I mentioned Ghost World by Daniel Clowes in an earlier post, and then found out that in 2001 they had made a movie out of it. The movie is a little along the lines of Napoleon Dynamite, in some respects, but with more dialogue and a grittier, more melancholy undertone.

That trailer is horrible, actually, it makes it seem like a cute quirky family movie, which it definitely is not. But it gives you the characters and the actors. The shirtless guy with the nunchucks is really excellent, that character's name is Doug and he is more or less my hero now. He's like a hipster, except he's not being ironic. He's the real deal.
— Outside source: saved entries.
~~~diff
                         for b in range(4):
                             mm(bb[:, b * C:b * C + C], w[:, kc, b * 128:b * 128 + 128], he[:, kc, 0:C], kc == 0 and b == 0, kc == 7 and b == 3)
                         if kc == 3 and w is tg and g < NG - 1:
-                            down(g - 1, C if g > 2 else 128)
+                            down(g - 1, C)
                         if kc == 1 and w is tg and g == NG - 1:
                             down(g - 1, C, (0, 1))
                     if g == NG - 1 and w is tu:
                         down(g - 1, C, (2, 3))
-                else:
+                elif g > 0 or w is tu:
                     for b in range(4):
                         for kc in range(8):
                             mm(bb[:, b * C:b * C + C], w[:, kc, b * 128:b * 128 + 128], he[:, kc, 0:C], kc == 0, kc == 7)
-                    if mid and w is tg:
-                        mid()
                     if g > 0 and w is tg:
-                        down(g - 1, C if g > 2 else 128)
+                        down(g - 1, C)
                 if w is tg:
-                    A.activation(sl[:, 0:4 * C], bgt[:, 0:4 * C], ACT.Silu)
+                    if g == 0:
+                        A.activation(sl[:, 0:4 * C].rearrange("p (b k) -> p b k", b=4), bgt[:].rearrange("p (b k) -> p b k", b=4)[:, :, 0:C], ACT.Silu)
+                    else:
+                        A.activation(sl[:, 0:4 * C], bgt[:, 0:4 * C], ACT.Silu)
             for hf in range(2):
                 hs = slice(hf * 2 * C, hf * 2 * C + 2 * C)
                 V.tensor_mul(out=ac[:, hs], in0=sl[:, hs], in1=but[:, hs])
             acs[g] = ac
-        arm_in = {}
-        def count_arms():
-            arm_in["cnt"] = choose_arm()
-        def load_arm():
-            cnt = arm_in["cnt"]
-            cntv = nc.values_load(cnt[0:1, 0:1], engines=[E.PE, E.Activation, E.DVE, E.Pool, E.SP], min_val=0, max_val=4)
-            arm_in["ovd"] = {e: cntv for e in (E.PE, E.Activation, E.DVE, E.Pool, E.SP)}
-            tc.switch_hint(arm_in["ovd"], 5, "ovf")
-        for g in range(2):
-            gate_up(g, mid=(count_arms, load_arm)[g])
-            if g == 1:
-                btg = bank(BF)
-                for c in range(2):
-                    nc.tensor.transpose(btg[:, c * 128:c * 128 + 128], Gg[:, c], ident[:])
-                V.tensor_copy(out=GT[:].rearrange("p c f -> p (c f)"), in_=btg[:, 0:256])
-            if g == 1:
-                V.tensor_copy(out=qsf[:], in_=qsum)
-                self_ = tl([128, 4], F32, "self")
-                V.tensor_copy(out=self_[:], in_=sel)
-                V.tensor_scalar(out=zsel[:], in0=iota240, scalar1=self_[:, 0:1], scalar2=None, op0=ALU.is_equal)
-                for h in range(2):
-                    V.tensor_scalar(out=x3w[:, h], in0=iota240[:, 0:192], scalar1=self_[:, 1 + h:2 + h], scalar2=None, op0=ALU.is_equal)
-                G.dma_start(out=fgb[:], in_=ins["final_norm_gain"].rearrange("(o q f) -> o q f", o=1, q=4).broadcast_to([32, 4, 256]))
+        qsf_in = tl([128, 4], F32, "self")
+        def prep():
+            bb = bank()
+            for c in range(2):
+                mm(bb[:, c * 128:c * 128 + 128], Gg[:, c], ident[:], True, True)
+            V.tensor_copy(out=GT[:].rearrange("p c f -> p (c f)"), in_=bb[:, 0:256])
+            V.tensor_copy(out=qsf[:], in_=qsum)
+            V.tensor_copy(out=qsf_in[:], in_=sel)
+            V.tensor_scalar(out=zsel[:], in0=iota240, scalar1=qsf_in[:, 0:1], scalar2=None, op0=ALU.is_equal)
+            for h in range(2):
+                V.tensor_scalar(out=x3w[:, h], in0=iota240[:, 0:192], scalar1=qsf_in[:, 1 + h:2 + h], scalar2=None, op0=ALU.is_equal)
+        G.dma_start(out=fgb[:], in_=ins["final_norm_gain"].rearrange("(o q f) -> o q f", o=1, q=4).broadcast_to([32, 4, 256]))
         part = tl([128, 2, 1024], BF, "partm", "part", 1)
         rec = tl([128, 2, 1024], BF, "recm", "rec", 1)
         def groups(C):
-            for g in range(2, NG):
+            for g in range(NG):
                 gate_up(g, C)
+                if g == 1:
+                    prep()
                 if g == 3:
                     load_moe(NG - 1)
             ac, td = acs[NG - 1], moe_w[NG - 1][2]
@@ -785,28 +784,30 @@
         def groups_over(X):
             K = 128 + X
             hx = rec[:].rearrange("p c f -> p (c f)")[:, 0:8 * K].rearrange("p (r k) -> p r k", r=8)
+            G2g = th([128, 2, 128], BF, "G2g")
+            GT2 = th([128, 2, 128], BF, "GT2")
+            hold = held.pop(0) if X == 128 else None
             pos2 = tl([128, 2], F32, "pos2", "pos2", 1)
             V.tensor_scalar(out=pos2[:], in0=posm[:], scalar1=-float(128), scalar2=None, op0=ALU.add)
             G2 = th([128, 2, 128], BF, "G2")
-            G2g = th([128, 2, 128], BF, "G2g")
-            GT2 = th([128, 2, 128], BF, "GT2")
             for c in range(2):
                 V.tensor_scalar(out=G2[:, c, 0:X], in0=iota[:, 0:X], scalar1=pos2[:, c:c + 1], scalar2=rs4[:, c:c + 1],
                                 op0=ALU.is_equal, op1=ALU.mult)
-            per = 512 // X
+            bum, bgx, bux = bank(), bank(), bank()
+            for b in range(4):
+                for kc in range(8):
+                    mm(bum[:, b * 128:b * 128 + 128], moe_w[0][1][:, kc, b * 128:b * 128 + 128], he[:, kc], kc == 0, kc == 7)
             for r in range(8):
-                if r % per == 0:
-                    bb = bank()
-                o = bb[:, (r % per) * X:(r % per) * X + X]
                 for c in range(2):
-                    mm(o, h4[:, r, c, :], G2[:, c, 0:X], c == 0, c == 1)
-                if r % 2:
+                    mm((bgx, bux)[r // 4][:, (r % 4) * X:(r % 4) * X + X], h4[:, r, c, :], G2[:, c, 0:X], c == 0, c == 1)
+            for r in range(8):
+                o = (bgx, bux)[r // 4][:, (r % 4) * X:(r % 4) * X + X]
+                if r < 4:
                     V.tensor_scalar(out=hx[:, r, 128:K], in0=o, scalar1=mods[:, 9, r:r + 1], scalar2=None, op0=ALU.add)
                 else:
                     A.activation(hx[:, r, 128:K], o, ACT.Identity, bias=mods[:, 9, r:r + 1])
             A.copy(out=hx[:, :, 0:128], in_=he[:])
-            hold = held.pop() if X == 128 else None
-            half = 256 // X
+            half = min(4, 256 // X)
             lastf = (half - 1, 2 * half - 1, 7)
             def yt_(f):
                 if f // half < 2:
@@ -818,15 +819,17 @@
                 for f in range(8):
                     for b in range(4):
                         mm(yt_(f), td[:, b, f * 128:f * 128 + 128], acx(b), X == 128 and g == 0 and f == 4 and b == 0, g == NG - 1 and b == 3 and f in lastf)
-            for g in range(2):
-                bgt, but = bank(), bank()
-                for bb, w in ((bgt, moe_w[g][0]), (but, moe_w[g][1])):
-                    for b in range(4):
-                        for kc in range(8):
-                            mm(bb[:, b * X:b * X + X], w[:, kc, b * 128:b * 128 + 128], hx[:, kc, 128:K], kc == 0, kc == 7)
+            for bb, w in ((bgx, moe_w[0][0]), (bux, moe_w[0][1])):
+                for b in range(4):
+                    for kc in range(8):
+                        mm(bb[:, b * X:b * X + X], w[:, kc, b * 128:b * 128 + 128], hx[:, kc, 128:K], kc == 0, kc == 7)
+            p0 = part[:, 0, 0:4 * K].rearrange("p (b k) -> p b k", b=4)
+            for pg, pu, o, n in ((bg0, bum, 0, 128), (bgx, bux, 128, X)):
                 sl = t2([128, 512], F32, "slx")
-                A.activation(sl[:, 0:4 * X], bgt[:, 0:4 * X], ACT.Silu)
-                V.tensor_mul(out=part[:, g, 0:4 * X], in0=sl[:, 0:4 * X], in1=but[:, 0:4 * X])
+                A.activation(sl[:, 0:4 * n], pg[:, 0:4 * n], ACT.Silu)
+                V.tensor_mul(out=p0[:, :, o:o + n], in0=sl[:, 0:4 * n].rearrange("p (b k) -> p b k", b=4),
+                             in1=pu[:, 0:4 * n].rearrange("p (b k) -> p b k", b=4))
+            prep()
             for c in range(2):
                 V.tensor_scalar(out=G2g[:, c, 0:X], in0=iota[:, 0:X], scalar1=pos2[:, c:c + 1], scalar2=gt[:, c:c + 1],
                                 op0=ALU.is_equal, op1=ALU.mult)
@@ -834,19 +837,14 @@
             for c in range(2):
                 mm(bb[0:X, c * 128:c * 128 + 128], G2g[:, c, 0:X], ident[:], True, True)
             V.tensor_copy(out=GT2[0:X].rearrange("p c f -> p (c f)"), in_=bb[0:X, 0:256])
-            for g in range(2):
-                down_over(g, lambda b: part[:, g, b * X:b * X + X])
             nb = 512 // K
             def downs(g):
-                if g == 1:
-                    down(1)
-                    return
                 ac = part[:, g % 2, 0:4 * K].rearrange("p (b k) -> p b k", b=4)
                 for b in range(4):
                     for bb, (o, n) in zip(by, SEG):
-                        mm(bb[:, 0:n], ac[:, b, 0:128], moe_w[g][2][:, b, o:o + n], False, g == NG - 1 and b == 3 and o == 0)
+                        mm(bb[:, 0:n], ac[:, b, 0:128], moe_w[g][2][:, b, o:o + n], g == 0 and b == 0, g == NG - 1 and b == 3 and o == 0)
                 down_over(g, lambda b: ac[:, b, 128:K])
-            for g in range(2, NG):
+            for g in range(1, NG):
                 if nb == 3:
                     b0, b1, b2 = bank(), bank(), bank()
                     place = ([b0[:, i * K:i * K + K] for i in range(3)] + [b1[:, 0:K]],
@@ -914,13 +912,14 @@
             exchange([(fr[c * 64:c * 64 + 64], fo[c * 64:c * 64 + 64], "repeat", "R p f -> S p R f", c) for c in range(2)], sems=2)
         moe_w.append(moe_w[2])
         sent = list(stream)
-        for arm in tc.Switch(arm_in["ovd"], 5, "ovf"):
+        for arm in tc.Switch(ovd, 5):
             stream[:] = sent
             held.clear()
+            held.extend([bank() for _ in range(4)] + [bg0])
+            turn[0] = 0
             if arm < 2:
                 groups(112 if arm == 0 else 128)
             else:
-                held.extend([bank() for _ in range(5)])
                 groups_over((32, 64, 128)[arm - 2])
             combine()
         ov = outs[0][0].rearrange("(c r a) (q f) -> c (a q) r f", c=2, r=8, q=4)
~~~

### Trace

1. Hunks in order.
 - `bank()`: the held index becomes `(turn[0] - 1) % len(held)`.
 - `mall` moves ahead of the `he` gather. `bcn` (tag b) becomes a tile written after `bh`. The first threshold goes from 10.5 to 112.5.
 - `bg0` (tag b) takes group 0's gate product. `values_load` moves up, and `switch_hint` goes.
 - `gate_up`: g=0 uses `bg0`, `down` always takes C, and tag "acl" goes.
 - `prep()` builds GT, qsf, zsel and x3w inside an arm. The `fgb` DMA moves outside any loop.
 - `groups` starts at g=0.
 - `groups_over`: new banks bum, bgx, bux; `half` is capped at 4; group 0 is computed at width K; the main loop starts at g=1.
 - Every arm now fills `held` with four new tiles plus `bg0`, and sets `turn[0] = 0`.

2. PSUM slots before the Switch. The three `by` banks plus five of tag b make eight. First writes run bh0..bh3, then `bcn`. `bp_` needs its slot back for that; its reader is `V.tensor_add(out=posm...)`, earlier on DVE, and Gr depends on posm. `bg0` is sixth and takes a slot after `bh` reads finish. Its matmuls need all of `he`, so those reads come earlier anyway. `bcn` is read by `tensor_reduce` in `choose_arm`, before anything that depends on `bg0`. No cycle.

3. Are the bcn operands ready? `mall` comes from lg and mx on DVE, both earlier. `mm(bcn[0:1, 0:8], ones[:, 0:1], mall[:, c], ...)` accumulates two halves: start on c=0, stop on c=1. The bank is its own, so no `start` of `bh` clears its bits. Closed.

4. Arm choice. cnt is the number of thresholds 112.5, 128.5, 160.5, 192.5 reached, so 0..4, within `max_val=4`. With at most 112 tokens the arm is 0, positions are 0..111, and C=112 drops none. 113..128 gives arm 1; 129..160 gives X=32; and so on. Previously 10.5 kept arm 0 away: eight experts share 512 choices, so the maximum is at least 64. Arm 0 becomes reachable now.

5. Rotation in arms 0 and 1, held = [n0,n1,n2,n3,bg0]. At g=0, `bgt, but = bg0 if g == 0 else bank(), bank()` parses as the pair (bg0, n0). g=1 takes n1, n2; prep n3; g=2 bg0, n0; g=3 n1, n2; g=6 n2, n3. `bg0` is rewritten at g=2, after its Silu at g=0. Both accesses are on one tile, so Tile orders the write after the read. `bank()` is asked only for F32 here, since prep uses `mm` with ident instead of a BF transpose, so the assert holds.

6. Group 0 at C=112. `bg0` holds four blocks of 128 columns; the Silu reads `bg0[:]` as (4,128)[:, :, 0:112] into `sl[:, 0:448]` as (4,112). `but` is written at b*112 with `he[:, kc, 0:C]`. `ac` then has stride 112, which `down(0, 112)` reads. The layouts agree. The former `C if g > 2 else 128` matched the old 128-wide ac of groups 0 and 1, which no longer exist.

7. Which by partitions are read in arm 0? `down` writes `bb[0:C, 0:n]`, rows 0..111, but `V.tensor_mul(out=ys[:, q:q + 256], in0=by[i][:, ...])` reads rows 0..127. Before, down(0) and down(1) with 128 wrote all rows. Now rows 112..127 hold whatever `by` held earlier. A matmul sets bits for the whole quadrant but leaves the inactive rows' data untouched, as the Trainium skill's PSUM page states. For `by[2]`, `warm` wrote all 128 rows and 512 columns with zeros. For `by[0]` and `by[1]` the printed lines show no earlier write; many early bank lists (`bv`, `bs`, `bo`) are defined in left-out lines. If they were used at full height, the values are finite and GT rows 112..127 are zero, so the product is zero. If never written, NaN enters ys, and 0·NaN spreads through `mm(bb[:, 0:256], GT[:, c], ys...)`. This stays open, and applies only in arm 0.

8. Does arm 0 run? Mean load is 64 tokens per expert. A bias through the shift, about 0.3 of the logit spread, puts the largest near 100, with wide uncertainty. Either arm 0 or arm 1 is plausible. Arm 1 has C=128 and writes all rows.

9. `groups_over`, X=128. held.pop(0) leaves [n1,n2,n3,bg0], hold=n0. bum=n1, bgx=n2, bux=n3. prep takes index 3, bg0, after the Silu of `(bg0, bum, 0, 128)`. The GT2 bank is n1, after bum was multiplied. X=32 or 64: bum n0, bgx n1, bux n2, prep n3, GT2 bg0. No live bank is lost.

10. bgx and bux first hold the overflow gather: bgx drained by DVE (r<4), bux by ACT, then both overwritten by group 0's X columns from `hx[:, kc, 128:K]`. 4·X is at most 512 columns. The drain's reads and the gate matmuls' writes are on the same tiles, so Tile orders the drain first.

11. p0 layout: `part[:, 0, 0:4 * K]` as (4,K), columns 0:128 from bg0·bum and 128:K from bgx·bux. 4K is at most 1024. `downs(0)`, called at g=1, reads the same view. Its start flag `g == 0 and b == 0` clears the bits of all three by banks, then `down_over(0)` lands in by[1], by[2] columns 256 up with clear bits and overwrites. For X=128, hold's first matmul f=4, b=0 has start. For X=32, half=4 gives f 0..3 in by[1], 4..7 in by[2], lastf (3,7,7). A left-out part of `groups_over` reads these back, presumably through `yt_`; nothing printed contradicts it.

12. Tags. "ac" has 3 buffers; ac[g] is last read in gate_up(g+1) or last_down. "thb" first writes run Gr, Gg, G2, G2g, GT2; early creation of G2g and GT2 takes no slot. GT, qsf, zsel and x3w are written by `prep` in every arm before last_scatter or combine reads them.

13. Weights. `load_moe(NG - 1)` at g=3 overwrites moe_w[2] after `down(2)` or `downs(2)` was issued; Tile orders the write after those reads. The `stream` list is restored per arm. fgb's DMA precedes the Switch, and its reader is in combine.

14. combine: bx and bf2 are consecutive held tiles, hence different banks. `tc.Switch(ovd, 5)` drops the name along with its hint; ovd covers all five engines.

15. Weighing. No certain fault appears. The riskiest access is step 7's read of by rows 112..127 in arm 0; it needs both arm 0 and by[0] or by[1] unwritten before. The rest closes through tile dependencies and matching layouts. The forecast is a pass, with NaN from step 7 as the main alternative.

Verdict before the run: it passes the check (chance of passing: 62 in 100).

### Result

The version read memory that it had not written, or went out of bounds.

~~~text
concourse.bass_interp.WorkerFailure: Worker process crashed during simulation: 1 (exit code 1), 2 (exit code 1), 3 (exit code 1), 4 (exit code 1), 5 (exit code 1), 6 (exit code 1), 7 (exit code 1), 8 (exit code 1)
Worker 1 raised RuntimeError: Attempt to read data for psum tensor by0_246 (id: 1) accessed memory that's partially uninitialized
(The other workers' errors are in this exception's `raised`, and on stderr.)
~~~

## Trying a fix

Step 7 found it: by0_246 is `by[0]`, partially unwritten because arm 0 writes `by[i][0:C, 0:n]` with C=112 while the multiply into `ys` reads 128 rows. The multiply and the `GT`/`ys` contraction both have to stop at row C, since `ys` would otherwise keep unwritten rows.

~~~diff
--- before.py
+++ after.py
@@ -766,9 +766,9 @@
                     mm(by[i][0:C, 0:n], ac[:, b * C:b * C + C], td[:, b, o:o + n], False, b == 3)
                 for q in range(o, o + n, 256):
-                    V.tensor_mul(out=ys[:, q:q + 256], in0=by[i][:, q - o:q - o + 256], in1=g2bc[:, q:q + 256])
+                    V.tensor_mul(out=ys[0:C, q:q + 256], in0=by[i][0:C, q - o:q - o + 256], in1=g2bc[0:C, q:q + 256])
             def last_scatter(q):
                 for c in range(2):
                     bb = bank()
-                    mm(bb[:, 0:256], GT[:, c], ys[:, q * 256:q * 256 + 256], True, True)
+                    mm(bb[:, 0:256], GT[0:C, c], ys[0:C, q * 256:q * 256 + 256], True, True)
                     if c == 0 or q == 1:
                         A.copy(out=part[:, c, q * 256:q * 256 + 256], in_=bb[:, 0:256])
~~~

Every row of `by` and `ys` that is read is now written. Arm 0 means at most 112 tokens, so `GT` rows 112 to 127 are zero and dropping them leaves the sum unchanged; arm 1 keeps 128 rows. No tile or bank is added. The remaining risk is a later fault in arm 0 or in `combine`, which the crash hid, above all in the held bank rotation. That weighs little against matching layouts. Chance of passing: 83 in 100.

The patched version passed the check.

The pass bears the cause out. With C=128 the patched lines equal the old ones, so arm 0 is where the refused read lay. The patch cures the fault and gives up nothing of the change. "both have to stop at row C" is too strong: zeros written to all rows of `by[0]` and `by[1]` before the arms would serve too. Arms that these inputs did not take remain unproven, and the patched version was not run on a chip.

So awesome.

Then there's Steve Buscemi as Seymour. His performance as the eccentric collector is layered and saturated with a sort of resigned melancholy, very poignant, but still grimly humorous.

Thora Birch looks uncannily like her character Enid, and her straight-faced derision of everything is extremely believable.

Scarlett Johansson also looks scarily like Becky. She too manages the disaffected sort of apathy of a recently-graduated teen quite believably.

The movie deviates in plot from the comic book a good deal, but it is still within the realm of Ghost World in that it could have been written that way by Daniel Clowes. Since the director also did the documentary Crumb, about the underground comic icon Robert Crumb, it seems only fitting that in the credits are several thanks to Crumb and his wife Aline, as well as a credit to his daughter Sophie for the drawings in Enid's notebook. Clowes himself created a scrapbook for an imaginary fast-food joint known as Cook's Chicken within the movie.

As far as comics-to-movie adaptations, I am going to rank this as one of the best. The Dark Knight was good, too, and the aesthetics of Frank Miller's Sin City and 300 were both true to the artist's style. But as far as real human connection and an exploration of adolescence, Ghost World transcends them all. Anybody who enjoys underground/ independent comics or just the work of Daniel Clowes would probably enjoy this movie.